Там, у самого начала, стояла не парадно белая мраморная, а скорее, гипсовая арка – как бы часть какого-то виадука. Там, под этими известняковыми сводами, ютились лавочки – скорее, просто продажа чего-то: кваса, пряников, может быть, дешевых ракет.
Прощай, дорога на Ланжерон, прощай!
Сначала папа, двоюродный брат Толя и еще какой-то господин играли у Робина на бильярде и пили пиво. Мне было ужасно приятно смотреть, как они пьют пиво. Мне вовсе не хотелось самому выпить – наоборот, пиво всегда говорило мне о касторке, – но видя, как они топят в стаканах усы, потом вздрагивавшие под тяжестью пены, я завидовал им – мне скорее хотелось стать взрослым.
Неся продолговатую картонную коробку, группа быстро шла по гравию. По тому, как они размахивали руками, как быстро переставляли ноги, как говорили разными голосами, чувствовалось, что совесть у них нечиста, что это – жулики.

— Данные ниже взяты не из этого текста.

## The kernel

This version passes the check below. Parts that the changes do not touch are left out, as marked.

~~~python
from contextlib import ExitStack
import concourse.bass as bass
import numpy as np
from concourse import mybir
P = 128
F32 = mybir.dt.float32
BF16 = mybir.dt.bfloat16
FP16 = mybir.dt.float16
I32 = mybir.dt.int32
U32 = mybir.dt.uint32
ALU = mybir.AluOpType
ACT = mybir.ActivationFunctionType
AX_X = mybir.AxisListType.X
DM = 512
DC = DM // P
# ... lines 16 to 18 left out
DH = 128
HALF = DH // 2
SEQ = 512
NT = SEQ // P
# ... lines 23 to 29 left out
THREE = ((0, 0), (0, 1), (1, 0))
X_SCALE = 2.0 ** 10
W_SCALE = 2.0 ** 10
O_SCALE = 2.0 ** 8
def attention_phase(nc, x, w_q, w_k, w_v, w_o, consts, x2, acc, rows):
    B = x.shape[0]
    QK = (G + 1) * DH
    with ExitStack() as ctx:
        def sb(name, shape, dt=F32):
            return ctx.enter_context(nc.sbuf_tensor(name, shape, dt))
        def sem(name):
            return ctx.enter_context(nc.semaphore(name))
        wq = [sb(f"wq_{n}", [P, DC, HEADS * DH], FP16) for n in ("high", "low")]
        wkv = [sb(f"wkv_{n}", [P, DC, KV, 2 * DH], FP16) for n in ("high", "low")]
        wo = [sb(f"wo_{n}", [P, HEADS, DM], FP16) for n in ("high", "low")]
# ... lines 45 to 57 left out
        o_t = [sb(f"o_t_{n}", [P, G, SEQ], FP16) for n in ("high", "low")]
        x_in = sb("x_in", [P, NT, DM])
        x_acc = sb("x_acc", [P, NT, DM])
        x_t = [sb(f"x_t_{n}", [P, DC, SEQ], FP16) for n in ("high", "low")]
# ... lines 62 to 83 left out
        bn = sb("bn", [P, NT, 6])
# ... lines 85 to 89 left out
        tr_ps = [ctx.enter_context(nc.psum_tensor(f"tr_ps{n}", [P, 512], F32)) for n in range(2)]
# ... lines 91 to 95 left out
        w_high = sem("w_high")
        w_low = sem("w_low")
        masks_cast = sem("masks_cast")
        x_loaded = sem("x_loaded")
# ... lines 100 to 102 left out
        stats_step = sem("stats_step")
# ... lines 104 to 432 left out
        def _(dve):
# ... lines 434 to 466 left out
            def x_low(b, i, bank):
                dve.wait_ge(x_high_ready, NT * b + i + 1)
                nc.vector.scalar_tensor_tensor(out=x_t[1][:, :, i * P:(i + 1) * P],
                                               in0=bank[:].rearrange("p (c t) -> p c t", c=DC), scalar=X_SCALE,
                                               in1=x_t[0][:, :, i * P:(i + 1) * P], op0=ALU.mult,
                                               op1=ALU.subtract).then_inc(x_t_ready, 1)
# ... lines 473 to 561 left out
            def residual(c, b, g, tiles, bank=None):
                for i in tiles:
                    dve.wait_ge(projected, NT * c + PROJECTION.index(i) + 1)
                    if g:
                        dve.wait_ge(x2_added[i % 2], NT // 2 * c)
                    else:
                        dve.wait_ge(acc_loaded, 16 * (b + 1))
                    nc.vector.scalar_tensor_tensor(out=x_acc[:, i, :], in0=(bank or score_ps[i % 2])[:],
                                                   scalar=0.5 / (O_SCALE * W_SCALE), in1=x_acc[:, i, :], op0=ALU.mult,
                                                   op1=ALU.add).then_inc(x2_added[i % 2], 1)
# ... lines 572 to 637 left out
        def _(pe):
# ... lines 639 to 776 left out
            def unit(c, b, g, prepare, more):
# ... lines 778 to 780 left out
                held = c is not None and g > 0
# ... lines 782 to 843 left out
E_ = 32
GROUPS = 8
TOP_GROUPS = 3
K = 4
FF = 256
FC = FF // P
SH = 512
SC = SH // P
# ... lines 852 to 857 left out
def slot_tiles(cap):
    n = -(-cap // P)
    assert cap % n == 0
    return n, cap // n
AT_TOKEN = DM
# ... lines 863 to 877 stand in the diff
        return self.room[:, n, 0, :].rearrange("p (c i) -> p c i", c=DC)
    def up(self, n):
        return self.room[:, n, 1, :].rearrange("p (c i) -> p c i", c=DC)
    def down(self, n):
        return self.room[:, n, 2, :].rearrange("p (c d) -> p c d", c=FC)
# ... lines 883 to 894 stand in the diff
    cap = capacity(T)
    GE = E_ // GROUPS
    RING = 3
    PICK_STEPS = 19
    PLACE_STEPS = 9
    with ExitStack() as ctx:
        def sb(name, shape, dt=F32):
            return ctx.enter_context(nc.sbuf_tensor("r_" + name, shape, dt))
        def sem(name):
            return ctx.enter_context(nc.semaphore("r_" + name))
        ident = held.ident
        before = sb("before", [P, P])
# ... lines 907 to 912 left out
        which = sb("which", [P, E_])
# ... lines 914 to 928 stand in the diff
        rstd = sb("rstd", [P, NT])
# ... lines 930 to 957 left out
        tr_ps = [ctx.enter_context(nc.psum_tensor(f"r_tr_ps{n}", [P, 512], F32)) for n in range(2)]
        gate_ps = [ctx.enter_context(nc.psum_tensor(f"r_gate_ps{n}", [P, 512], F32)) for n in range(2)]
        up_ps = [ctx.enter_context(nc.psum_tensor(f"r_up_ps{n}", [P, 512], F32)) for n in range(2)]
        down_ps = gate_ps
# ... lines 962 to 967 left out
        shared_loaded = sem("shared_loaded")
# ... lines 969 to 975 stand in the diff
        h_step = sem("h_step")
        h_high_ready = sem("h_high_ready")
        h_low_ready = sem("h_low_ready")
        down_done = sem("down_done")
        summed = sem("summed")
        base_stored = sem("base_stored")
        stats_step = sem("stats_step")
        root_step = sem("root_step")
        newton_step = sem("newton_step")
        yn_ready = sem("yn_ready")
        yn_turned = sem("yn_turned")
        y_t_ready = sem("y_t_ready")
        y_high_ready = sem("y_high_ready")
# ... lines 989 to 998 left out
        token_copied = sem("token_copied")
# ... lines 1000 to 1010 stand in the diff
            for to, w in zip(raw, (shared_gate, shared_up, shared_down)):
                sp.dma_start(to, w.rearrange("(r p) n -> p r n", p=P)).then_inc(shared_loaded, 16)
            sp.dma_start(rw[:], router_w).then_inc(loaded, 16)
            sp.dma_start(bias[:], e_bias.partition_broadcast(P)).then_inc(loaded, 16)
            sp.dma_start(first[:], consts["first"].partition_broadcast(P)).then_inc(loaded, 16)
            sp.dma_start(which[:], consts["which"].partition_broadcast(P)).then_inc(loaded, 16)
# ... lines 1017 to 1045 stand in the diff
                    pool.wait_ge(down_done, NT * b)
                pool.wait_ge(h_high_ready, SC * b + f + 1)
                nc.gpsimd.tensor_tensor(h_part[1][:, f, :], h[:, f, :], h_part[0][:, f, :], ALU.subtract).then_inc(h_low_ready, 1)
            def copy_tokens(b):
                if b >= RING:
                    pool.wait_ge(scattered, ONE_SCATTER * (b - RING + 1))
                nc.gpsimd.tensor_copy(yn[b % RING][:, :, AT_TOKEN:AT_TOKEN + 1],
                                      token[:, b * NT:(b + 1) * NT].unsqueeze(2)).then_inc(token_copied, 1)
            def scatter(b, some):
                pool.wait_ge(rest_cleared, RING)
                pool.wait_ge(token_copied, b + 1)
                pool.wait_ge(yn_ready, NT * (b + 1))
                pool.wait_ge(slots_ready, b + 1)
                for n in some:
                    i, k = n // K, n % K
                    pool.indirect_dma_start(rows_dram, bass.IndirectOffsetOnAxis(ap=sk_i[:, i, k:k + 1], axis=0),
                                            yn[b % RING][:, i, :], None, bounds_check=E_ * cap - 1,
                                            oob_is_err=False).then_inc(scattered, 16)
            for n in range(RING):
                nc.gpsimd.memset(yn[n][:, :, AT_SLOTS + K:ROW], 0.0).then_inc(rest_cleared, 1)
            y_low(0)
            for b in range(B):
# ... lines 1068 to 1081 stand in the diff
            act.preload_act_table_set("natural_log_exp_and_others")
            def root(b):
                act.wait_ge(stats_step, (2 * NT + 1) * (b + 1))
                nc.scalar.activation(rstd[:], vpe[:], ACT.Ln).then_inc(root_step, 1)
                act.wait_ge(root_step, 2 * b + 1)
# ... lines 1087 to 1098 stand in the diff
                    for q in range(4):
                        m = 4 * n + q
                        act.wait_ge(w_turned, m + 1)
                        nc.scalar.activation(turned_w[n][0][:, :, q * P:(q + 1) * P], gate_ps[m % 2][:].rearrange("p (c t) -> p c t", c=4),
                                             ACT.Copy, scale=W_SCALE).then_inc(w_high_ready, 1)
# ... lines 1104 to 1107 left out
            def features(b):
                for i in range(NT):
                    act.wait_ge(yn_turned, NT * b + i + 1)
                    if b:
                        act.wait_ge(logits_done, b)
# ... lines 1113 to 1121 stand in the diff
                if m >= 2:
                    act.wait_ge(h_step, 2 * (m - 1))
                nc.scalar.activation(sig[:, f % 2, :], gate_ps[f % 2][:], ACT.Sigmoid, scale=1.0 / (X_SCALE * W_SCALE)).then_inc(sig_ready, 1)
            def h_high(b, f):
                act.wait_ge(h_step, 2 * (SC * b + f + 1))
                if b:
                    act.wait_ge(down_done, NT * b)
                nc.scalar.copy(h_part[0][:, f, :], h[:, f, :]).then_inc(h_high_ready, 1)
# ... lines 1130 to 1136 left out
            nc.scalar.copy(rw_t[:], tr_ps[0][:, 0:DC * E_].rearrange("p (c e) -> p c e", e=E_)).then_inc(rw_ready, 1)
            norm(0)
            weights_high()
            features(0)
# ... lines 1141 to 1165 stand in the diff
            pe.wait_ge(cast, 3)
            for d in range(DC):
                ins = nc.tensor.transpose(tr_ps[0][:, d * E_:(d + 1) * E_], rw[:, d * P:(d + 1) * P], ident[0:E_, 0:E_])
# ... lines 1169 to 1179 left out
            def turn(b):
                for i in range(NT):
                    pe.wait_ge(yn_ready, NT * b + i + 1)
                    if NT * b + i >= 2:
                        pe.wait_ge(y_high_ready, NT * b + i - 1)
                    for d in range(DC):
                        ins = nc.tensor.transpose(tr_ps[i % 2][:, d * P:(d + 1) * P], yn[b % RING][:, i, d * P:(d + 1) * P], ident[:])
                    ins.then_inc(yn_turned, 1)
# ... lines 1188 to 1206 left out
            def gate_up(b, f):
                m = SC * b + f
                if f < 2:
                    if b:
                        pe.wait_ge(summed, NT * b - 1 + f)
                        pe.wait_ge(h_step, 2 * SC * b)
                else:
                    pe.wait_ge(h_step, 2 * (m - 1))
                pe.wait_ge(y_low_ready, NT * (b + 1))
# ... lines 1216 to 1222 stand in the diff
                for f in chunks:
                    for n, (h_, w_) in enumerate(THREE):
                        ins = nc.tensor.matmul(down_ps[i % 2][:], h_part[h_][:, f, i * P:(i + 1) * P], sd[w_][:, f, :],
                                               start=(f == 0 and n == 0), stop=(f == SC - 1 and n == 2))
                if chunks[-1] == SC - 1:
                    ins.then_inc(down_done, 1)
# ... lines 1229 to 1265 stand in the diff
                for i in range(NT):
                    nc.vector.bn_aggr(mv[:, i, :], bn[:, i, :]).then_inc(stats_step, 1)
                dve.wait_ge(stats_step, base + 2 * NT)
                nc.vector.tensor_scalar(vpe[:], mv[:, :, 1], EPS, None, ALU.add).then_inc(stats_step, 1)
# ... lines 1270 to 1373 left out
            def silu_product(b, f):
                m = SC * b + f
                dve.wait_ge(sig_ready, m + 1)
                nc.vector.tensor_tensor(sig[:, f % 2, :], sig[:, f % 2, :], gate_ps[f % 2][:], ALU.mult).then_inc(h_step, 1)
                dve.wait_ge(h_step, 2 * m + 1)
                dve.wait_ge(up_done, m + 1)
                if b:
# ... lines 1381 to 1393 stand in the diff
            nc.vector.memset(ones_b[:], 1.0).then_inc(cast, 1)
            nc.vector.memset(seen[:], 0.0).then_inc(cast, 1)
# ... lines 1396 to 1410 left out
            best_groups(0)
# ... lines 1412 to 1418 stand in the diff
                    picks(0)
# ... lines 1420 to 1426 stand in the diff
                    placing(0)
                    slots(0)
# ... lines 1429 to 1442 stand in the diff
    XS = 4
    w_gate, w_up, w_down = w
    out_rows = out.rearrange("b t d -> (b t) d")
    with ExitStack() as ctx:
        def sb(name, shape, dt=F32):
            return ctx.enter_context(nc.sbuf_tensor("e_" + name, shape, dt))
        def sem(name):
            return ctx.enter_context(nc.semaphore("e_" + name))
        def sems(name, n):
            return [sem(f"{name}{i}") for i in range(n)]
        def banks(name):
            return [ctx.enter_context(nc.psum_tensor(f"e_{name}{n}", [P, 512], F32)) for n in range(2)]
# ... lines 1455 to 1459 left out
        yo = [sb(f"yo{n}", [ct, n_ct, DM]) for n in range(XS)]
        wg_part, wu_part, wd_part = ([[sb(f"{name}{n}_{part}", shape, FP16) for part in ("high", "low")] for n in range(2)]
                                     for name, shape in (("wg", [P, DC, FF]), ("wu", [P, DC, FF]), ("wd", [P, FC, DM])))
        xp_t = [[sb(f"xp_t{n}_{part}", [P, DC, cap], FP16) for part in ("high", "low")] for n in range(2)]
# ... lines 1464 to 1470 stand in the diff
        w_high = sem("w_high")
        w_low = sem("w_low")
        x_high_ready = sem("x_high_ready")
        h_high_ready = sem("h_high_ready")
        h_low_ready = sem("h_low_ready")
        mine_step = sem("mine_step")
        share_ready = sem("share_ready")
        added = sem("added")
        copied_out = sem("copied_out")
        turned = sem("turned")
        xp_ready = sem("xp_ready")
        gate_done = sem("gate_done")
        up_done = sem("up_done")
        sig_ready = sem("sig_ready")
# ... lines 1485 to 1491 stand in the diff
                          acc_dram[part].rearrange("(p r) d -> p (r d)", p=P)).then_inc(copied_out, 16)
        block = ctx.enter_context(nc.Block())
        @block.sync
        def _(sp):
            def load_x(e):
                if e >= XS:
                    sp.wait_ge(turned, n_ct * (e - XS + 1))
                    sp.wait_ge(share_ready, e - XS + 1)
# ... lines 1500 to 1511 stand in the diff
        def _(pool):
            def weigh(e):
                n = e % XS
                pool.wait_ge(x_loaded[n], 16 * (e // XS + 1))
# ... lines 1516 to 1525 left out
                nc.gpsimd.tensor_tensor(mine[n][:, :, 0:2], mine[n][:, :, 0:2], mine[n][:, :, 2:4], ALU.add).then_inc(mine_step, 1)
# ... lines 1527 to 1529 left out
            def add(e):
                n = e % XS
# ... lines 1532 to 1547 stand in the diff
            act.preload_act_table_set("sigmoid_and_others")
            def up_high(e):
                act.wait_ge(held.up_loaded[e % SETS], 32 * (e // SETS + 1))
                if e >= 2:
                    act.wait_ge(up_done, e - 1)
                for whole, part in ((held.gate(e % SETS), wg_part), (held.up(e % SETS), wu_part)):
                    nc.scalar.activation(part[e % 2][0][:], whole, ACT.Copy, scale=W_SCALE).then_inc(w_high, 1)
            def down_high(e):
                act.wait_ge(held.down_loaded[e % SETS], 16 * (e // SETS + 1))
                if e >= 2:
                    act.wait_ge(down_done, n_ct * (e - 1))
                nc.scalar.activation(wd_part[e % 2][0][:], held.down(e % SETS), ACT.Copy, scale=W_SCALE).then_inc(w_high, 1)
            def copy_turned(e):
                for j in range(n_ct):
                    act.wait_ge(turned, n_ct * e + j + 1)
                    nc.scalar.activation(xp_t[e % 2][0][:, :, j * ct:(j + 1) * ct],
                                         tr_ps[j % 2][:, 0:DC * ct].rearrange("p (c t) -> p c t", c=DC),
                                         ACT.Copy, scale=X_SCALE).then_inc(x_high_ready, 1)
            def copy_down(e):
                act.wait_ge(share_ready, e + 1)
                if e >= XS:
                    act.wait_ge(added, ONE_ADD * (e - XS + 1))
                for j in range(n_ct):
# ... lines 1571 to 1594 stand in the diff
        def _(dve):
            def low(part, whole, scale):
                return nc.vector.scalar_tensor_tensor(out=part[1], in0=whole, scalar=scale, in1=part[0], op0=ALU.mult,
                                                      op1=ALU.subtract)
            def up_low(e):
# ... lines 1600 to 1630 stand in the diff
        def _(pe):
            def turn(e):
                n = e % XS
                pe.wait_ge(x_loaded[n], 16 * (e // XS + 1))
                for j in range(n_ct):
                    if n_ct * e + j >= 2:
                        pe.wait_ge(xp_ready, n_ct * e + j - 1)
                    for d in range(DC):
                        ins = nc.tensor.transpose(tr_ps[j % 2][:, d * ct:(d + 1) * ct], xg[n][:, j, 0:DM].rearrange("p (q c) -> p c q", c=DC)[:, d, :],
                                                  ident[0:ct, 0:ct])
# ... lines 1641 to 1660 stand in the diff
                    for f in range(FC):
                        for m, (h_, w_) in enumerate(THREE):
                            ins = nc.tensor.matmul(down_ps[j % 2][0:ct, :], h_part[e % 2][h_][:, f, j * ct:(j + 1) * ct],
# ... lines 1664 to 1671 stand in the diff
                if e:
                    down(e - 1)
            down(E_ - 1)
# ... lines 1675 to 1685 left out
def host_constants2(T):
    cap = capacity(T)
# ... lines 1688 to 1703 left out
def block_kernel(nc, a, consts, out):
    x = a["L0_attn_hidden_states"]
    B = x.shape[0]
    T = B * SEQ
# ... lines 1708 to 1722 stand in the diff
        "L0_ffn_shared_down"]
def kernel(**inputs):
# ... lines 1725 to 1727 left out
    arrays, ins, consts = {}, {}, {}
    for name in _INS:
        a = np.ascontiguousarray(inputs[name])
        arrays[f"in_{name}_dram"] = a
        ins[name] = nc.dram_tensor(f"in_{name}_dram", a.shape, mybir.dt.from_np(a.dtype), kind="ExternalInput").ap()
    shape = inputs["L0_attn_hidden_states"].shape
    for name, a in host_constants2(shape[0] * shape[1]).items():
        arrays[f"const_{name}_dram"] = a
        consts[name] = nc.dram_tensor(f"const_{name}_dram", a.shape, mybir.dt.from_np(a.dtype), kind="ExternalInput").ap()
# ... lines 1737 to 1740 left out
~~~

Впереди ждал их деревянный непокрытый стол, окруженный толпой детей, среди которых стоял и я.
Они подошли к столу, один сел на табуретку и вынул из кармана книжечку с отрывными по пунктиру листками. Другие занялись коробкой. Через несколько мгновений мы увидели куклу, которая, чуть выйдя из раскрытой и поставленной торчком коробки, так и остановилась в позе шагнувшей. Солнце ярко освещало ее. Это была обыкновенная кукла, правда, из дорогих, все же обыкновенная кукла с широко раскрытыми голубыми глазами, с несколько разведенными руками, с льняными локонами. Ее сочленения, слышали мы, повизгивают, ресницы ее лежали бархатными черточками, платье, как кажется мне, из тюля просвечивало на ее розовом теле.
Не знаю, как смотрели на куклу девочки, по всей вероятности с восхищением, мальчикам она, конечно, была противна, но выиграть ее хотели тем не менее и мальчики: ее можно было и продать, и выменять, это было дорогостоящее имущество.
Итак, кукла разыгрывалась. Я никогда не забуду, как поднялся один из жуликов с сине-красным карандашом в руках и объявил условия лотереи. Они заключались в том, что нужно было угадать, как зовут куклу. Кто угадает, тот выиграл, но за право назвать какое-то имя полагалось уплатить пять копеек.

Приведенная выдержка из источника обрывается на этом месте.